• Topic ID: id_17423147
  • Version: 2.0
  • Date: Nov 27, 2020 2:15:24 AM

NIO16 Host Computer (Z840) Recon GPU Card Replacement

Prerequisites

Overview

This procedure shall be followed when replacing the Recon GPU card in the NIO16 Host Computer (Z840).

Figure 1. Recon GPU card

1 Preparation

Procedure

  1. Shutdown system. Select one of the following methods to Power OFF the Console:
    • If Applications are up, click on the Shut Down button on desktop display and select Shutdown.

    • If Applications are down, open a Terminal Window. Type: halt , then press ENTER.

    • When halt command has finished, power Off the console at the front panel switch.

  2. Apply LOTO. See Equipment Service - Lockout-Tagout-PPE procedure.
  3. Remove the left side cover of console.

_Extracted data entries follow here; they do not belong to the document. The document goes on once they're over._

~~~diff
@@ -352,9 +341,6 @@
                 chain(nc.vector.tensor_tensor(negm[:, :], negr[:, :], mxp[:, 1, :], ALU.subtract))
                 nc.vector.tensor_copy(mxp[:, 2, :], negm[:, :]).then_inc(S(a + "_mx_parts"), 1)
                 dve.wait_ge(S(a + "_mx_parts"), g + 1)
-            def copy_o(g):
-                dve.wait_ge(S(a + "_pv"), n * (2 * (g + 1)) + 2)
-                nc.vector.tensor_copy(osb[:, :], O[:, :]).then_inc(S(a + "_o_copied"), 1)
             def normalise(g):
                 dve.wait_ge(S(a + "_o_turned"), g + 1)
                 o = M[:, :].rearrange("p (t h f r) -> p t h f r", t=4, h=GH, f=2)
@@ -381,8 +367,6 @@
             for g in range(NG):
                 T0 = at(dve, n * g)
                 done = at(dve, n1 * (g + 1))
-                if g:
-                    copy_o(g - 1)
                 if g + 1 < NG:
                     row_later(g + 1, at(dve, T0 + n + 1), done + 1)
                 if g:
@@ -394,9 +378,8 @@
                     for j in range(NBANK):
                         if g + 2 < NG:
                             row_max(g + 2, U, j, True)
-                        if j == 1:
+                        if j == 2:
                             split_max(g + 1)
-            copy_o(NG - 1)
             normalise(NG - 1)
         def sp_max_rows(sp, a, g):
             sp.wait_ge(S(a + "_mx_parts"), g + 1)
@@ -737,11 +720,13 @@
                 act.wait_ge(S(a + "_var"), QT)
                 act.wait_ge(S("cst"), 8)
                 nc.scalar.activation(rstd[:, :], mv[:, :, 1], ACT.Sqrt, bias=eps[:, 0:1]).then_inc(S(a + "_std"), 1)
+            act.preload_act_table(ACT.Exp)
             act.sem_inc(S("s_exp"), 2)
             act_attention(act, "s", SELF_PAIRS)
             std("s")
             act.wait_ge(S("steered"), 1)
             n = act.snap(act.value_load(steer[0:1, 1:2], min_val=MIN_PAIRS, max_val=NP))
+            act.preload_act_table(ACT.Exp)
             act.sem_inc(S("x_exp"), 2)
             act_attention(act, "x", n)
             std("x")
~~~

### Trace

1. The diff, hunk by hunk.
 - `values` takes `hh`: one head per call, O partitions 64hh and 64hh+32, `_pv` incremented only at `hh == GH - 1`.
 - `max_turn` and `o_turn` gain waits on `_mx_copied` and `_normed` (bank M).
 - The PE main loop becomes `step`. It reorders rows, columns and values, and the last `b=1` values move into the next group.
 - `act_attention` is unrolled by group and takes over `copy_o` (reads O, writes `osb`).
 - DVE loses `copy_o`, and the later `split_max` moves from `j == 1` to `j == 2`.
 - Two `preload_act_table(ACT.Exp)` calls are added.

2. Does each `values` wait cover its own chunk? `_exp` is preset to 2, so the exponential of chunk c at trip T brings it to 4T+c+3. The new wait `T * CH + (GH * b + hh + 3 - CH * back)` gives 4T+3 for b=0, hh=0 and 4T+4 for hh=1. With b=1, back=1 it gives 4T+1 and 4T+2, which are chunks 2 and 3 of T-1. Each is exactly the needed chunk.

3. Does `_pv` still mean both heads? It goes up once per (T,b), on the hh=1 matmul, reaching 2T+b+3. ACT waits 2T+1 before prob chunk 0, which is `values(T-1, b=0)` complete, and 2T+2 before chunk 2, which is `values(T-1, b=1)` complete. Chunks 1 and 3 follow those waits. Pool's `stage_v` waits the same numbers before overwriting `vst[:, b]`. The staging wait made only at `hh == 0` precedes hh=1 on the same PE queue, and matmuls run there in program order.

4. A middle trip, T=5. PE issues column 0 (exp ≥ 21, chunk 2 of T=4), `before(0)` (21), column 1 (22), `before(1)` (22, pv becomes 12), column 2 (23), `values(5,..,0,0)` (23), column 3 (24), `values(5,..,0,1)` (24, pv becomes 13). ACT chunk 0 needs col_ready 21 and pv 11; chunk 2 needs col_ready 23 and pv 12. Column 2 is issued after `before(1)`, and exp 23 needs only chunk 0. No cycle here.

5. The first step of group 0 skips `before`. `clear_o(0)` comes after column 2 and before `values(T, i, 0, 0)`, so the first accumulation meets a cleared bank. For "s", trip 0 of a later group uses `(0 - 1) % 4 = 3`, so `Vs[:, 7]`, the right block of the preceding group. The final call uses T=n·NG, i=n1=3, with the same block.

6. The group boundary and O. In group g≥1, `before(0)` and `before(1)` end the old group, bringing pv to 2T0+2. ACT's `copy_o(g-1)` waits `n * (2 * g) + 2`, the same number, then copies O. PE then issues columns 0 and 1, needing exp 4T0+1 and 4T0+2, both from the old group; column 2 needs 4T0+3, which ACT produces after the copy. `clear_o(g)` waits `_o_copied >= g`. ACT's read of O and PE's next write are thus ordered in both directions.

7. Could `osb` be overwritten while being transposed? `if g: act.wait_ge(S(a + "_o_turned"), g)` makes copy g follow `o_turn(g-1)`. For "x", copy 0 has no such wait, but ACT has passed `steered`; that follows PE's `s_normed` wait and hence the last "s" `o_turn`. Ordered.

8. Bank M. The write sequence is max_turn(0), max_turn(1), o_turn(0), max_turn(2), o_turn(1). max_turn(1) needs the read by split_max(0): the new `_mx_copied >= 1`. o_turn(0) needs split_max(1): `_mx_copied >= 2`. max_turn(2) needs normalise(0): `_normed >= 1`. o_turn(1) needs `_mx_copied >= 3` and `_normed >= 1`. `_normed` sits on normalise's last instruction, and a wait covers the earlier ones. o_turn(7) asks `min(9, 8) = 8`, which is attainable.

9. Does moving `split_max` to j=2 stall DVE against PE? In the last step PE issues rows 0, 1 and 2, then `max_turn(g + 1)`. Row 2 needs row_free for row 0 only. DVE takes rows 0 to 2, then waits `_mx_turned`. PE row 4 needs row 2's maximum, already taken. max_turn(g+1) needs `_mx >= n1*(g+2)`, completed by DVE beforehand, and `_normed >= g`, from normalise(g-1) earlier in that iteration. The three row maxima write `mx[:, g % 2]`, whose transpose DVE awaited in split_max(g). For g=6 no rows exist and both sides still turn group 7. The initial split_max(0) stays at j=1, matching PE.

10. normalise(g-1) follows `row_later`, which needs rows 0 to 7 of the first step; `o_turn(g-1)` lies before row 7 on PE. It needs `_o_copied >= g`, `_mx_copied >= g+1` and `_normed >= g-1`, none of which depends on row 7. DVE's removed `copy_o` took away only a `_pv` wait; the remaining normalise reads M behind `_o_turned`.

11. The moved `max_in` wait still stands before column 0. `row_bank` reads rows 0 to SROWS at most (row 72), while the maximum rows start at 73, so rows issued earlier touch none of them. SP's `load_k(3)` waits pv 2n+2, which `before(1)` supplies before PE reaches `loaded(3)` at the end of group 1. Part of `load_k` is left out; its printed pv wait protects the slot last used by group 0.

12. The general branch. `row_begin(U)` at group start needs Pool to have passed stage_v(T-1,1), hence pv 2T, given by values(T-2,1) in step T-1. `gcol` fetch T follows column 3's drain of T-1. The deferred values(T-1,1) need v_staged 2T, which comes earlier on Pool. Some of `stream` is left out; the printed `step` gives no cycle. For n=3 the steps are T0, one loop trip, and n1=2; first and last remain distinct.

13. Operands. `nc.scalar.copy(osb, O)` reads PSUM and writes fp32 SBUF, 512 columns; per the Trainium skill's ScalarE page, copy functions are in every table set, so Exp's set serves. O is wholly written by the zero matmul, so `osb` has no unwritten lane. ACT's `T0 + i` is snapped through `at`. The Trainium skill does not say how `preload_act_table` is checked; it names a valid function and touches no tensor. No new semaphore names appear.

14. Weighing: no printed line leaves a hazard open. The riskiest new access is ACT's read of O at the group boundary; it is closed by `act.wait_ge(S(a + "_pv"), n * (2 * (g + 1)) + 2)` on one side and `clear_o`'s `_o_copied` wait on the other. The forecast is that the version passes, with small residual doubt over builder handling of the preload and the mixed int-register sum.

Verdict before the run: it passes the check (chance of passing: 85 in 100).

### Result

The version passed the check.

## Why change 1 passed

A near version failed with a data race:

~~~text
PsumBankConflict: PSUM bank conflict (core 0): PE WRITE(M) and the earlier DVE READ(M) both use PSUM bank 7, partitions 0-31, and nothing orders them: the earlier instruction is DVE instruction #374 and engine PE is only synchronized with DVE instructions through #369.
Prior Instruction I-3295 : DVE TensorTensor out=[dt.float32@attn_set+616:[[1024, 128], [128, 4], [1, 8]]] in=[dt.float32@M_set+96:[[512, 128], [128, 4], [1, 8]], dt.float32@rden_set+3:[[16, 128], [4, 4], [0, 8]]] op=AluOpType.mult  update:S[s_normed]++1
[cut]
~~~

Refer to Replacement → Console → Console Cover Removal and Installation procedure.

2 Recon GPU Card Replacement

Procedure

  1. Remove the side access panel and pull out the latch to release the computer left side cover.

    Figure 2. Side Access Panel Removal

  2. Remove the following components from the host computer (Z840):
    • Expansion Card Support

    • Airflow Guide

    Figure 3. Z840 Airflow Guide and Expansion Card Support

  3. Locate Recon GPU Card FRU by referencing the Illustration below.

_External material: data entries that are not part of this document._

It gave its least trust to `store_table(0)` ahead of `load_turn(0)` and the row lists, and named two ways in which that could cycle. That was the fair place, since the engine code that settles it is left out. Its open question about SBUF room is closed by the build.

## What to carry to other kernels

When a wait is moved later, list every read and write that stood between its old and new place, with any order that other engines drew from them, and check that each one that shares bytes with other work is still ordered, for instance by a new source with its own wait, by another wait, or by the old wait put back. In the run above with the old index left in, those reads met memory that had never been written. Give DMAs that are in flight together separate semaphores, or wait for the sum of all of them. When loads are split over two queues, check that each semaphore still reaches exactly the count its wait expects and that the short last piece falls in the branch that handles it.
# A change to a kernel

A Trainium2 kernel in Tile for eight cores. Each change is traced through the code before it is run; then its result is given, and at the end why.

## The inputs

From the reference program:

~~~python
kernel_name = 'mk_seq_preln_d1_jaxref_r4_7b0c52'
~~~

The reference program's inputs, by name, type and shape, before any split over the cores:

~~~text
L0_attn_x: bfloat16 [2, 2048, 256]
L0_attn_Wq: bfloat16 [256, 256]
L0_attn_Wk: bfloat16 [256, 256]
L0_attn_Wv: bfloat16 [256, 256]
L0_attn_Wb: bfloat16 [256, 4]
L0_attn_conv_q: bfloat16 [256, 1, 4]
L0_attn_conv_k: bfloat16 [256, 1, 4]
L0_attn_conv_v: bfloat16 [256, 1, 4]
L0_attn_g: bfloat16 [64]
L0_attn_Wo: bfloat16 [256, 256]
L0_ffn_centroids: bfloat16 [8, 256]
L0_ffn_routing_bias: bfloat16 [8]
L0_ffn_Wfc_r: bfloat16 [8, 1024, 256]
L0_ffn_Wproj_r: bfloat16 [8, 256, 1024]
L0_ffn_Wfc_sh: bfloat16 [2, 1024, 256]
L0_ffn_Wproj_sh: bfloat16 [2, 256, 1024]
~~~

    Figure 4. Z840 Component Location

  4. Replace the existing Recon GPU Card (Slot 6) with new one.
    note:

    Lift up the card latch when removing the card. (See Figure 5)

    Figure 5. PCI card Latch

  5. Reinstall all removed components, and reconnect any cables that have been disconnected.

3 Restore the Console

Procedure

  1. Remove LOTO from console.
  2. Reinstall the console covers.

4 Finalization

Procedure

  1. Confirm Host computer powers up when console power is turned on.
  2. Check the GPU card installed. Open a shell, then type:

    {ctuser@hostname} ls /proc/driver/nvidia/gpus | wc —l

    • If “2” displays, the Recon GPU card is installed.

    • If “1” displays, the Recon GPU card is un-installed.

  3. Ensure GPU ECC state is ON:
    1. Open a Unix shell and log on as root.
    2. Type: su - [ENTER].
    3. Type the root password [ENTER].
    4. Type: nvidia-smi [ENTER].
    5. Check GPU ECC status as below:
      • If the GPU ECC is ON, below is what the output would look like (boxed in green):

      • If the GPU ECC is OFF, below is what the output would look like (boxed in red):

    6. How to turn ECC back on:
      • Type: nvidia-smi -g 0 --ecc-config=1 [ENTER]
      • A message will show that ECC is enable and a reboot is required:

      • After reboot, check that the ECC is ON according to previous steps.
  4. Perform the Functional Checks → System Scanning Test instructions from the procedure list.